ファの家の晩餐②~客人たち~
2020.6/30 更新分 1/1
有意義な時間というのは、あっという間に過ぎ去ってしまうものである。
その日も90分ばかりの勉強会は、すぐに終わりを迎えることになってしまった。
「なかなか愉快な見ものであったぞ。では、また2日後か3日後にな」
そんな言葉を残して、ラヴィッツの長兄は駆け足で立ち去っていった。
俺たちは後片付けを完了させてから、荷車でその後を追う。すでに晩餐まで2時間足らずの刻限であるので、こちらものんびりとはしていられなかった。
やがてファの家に到着すると、家の裏手から賑やかな気配が伝わってくる。どうやら客人の第一陣はすでに到着しているようであった。

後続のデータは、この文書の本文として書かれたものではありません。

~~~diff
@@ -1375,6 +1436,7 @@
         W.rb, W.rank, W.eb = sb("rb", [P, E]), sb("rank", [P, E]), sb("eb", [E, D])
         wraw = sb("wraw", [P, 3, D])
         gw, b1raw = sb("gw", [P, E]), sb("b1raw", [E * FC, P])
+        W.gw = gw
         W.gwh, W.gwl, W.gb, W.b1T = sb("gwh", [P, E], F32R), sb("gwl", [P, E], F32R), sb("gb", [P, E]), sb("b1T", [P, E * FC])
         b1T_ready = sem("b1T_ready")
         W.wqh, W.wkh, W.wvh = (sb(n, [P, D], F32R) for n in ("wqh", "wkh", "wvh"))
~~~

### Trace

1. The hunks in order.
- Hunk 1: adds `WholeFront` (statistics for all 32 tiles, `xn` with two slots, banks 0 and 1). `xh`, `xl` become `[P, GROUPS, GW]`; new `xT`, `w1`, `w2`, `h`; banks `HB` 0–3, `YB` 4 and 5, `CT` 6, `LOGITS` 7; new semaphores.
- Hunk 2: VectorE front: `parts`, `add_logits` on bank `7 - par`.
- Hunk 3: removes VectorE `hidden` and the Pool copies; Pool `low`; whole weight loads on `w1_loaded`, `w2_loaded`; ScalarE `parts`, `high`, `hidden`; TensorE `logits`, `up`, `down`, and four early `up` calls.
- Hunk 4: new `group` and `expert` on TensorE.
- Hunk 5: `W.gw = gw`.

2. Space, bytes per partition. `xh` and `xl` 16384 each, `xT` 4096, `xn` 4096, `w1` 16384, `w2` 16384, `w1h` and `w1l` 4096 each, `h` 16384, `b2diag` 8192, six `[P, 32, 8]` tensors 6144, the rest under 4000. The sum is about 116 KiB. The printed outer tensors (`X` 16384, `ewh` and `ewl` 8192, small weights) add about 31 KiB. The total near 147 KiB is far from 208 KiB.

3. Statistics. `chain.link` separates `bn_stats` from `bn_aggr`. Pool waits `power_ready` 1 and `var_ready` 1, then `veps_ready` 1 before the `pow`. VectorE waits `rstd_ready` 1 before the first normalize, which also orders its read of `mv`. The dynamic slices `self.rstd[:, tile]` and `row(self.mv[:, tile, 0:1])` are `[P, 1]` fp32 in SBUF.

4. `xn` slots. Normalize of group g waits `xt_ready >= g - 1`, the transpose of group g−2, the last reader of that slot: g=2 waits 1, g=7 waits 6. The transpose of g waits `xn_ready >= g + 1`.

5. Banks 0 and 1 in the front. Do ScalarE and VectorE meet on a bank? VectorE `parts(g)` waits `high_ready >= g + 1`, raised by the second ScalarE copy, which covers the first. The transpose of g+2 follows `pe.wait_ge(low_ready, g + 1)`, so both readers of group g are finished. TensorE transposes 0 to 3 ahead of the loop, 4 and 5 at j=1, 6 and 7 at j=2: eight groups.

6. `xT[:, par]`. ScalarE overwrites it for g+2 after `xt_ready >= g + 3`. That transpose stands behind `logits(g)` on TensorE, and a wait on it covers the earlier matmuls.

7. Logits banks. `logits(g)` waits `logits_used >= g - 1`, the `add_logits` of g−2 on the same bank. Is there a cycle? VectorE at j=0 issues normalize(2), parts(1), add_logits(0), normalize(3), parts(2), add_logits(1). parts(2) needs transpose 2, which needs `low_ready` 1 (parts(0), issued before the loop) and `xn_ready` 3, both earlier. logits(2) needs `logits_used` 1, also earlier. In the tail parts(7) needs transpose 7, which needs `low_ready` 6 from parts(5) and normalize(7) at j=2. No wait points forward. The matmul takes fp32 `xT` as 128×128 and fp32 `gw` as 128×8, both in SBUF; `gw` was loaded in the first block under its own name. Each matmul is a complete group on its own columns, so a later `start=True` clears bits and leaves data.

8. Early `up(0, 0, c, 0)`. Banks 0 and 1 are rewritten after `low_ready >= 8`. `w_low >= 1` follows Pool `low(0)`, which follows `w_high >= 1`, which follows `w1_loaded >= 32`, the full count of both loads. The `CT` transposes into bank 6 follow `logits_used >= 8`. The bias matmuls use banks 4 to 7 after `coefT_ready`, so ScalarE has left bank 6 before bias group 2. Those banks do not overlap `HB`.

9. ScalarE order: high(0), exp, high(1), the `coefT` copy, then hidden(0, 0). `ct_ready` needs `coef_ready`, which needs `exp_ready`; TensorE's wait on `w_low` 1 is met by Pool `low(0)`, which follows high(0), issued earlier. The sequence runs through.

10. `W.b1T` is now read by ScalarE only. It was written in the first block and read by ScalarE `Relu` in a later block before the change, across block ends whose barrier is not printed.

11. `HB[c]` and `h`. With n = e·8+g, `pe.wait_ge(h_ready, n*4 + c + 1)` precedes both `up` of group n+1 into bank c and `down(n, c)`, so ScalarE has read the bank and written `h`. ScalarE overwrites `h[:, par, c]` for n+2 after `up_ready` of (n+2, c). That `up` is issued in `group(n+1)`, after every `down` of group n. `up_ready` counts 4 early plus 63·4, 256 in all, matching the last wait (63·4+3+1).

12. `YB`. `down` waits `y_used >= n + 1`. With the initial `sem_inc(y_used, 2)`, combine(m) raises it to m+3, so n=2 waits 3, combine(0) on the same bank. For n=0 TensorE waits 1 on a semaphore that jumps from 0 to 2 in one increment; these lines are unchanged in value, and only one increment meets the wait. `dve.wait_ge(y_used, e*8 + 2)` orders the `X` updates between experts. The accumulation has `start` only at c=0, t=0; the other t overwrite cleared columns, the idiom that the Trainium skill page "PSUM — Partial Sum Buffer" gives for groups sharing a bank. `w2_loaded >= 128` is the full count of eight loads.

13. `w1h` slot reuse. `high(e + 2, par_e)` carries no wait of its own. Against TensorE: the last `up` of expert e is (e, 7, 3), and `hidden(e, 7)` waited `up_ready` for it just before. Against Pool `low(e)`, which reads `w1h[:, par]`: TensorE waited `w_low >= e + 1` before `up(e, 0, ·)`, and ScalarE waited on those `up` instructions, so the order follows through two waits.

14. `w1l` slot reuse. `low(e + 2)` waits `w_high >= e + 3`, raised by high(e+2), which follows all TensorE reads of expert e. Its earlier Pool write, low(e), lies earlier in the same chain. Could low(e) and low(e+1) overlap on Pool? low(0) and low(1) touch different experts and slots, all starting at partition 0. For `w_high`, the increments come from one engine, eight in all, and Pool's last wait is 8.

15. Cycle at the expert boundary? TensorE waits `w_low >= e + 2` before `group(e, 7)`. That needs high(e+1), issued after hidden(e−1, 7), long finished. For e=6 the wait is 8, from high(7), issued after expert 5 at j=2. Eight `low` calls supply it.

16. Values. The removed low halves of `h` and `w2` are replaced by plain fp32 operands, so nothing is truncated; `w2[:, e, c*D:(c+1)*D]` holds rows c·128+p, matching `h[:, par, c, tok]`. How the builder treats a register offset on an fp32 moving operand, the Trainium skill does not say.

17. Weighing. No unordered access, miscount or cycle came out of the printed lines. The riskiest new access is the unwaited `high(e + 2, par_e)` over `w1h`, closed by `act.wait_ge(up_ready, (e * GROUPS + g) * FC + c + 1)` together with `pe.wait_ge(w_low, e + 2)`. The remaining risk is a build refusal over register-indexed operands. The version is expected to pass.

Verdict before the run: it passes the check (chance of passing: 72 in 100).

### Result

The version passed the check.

「ファの家にようこそ、ゲオル=ザザにスフィラ=ザザ。本日は、どうもお疲れ様です」
「おお、ようやく戻ったか! ずいぶん時間がかかったではないか!」
以前にアルヴァッハたちを晩餐に招いたときと同様に、本日もゲオル=ザザとスフィラ=ザザの姉弟が参席することになったのだ。
ゲオル=ザザは、解体部屋の入り口をふさぐような格好で立ちはだかっている。それを押しのけるようにして、アイ=ファがぬうっと顔を突き出した。
「戻ったか。プラティカたちも、そろっているな」
「はい。アイ=ファ、壮健、何よりです。本日、よろしくお願いします」
プラティカとともに、ニコラも一礼する。その姿に、ゲオル=ザザは「ふむ」と下顎を撫でた。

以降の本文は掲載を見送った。